En el sector de El Arbolito suben seis personas y hacen maniobras para ingresar. Por tanta aglomeración, los vidrios se empañan. Intentar abrir una ventana resulta casi imposible por la dureza con la que fue cerrada. De pronto un hombre hala con fuerza la manija de la ventana y la abre. “Nunca falta un comedido que acuda en ayuda de una mujer”, dice entre risas Leonor Pillajo, de 75 años. Ella viaja de pie y sostiene con fuerza su cartera.
Al ingresar por el paso a desnivel que sale a la av. 12 de Octubre, el bus acelera y por el movimiento es imposible evitar roces entre los pasajeros de pie. Dos hombres se ubican en las gradas de la segunda puerta. Uno de ellos no baja la mirada de una mujer con uniforme de oficina; su estrecha falda y sus ojos claros resaltan. Ella busca la forma de arrimarse a la carrocería. Sostiene su cartera con la mano y rápidamente la coloca para cubrir sus piernas.
Desde el estadio, los pasajeros bajan del transporte y muy pocos suben. Al llegar a El Inca hay 12 asientos disponibles. Diana, la mujer de los ojos claros, (pidió no mencionar su apellido) se levanta del asiento que halló después.
Con sus manos se acomoda la minifalda y presiona el botón rojo para anunciar la parada. Solís baja por la primera puerta, corre hacia ella y al extender su mano para recibir los USD 0,25 del pasaje aprovecha para sostenerle la mano por unos segundos.
La presencia de los vendedores es constante
Al mediodía, el sol pega fuerte. Por la avenida Maldonado, en El Recreo, la larga fila de buses azules no llama la atención. “Es común a las horas pico”, dice Marco Chinachi, vendedor de diarios.
Se sube al vuelo en el bus 1717 de la Cooperativa Metrotrans, que va desde el estadio hasta San Fernando, en Guamaní. Hay nueve asientos disponibles. Los ocupantes, en su mayoría, son colegiales. A la altura del cuartel Epiclachima, un vendedor de mandarinas sube al bus con varias fundas. “A dólar, a dólar la funda de diez ”, anuncia.
No vende nada. Paulina Mier, colegiala, no mueve la mirada del espejo que sostiene en su mano derecha y con habilidad y pulso delinea sus párpados.

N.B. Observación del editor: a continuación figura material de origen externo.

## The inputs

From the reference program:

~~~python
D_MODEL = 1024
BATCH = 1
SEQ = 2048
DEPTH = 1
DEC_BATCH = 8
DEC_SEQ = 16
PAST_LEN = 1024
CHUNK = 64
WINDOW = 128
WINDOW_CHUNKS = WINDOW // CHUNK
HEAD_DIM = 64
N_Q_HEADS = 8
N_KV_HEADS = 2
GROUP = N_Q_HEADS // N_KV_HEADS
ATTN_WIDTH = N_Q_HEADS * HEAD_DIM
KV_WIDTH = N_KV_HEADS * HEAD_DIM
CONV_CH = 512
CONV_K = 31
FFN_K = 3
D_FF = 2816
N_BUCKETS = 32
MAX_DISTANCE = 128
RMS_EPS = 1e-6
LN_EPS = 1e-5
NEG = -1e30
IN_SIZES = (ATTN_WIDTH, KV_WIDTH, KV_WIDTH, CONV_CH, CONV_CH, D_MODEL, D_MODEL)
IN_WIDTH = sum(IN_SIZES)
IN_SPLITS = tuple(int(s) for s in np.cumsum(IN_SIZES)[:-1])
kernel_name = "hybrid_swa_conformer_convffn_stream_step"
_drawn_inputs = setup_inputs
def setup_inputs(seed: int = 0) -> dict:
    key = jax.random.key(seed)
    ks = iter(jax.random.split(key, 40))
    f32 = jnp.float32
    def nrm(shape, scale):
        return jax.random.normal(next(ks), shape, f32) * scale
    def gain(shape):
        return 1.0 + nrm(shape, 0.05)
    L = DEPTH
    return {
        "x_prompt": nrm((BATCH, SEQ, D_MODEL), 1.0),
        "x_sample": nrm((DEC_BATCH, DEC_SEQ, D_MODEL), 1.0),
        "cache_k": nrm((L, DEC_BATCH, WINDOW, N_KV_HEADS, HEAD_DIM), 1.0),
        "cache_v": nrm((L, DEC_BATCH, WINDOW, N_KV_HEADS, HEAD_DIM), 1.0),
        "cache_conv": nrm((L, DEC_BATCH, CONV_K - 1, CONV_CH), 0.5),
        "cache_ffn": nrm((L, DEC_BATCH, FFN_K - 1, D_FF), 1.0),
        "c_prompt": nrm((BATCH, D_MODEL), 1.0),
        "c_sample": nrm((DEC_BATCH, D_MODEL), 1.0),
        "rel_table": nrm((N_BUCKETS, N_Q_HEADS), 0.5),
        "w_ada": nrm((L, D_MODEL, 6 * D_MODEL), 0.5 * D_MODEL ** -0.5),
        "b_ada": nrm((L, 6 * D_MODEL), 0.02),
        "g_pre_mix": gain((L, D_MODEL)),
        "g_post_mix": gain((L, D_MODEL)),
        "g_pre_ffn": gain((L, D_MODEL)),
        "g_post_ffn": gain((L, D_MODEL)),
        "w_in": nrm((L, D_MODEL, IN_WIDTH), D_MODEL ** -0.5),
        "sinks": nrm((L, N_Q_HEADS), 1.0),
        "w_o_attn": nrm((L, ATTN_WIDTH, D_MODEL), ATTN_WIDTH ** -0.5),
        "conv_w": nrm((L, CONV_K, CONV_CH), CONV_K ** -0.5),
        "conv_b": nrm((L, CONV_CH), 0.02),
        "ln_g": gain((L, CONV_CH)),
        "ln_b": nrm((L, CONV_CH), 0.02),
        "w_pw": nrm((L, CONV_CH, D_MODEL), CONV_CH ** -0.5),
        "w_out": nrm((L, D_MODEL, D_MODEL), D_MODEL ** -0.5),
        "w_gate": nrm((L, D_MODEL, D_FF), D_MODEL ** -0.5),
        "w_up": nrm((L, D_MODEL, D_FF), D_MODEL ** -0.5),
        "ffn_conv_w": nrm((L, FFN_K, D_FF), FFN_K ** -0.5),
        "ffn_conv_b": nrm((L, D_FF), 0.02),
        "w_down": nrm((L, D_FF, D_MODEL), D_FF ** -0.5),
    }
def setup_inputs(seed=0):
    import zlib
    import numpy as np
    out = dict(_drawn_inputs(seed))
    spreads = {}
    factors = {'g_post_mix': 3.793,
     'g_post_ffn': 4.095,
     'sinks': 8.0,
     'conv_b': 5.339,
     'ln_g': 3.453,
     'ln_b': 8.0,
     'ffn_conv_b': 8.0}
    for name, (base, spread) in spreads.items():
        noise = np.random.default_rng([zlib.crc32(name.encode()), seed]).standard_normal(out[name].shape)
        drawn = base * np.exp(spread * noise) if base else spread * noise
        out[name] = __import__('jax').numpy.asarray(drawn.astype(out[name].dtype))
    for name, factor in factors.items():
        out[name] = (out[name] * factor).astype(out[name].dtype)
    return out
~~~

En el puente de Guajaló sube un vendedor afroecuatoriano. Viste jean, una desgastada camiseta azul y gorra roja. Es alto y robusto; en su mano sostiene una funda de plástico negra. Su voz grave llama la atención de la gente. Emplea un lenguaje coloquial, saca de la funda dos paquetes de galletas y los reparte entre los viajeros. “No, gracias”, dice una pasajera, y mira por la ventana. Eso no impide que el vendedor bote, con furia, las galletas a las manos de ella. Recorre todo el bus y dice, “apóyenme, la gente dice no robes pana, trabaja, pide y se te da, los dos paquetes por USD 0,50”.
Cinco usuarios le compran las galletas. Después de que el vendedor abandona el bus, María Narváez toma a su hija de tres años y camina hasta un asiento de la primera fila.
William Bacom, controlador de la unidad, permanece sentado sobre una colchoneta gris que cubre el motor del carro. Dice que durante un recorrido -que dura una hora y media- se suben alrededor de 30 vendedores.
Por la ventana del bus que recorre la avenida Maldonado y la Panamericana Sur se ven varios negocios comerciales, rótulos de todo tamaño y color. Al subir por una empinada calle sin nombre, el polvo de la vía sin pavimentar ingresa por las ventanas.
Hay cinco personas en el bus. Por precaución se sientan en los primeros puestos. Ya en San Fernando, más al sur, la vista del volcán Cotopaxi es espectacular.
Después de que todos los usuarios salen, Bacom barre el pasillo, compra un yogur de funda y unas galletas y espera 10 minutos para volver a iniciar el recorrido.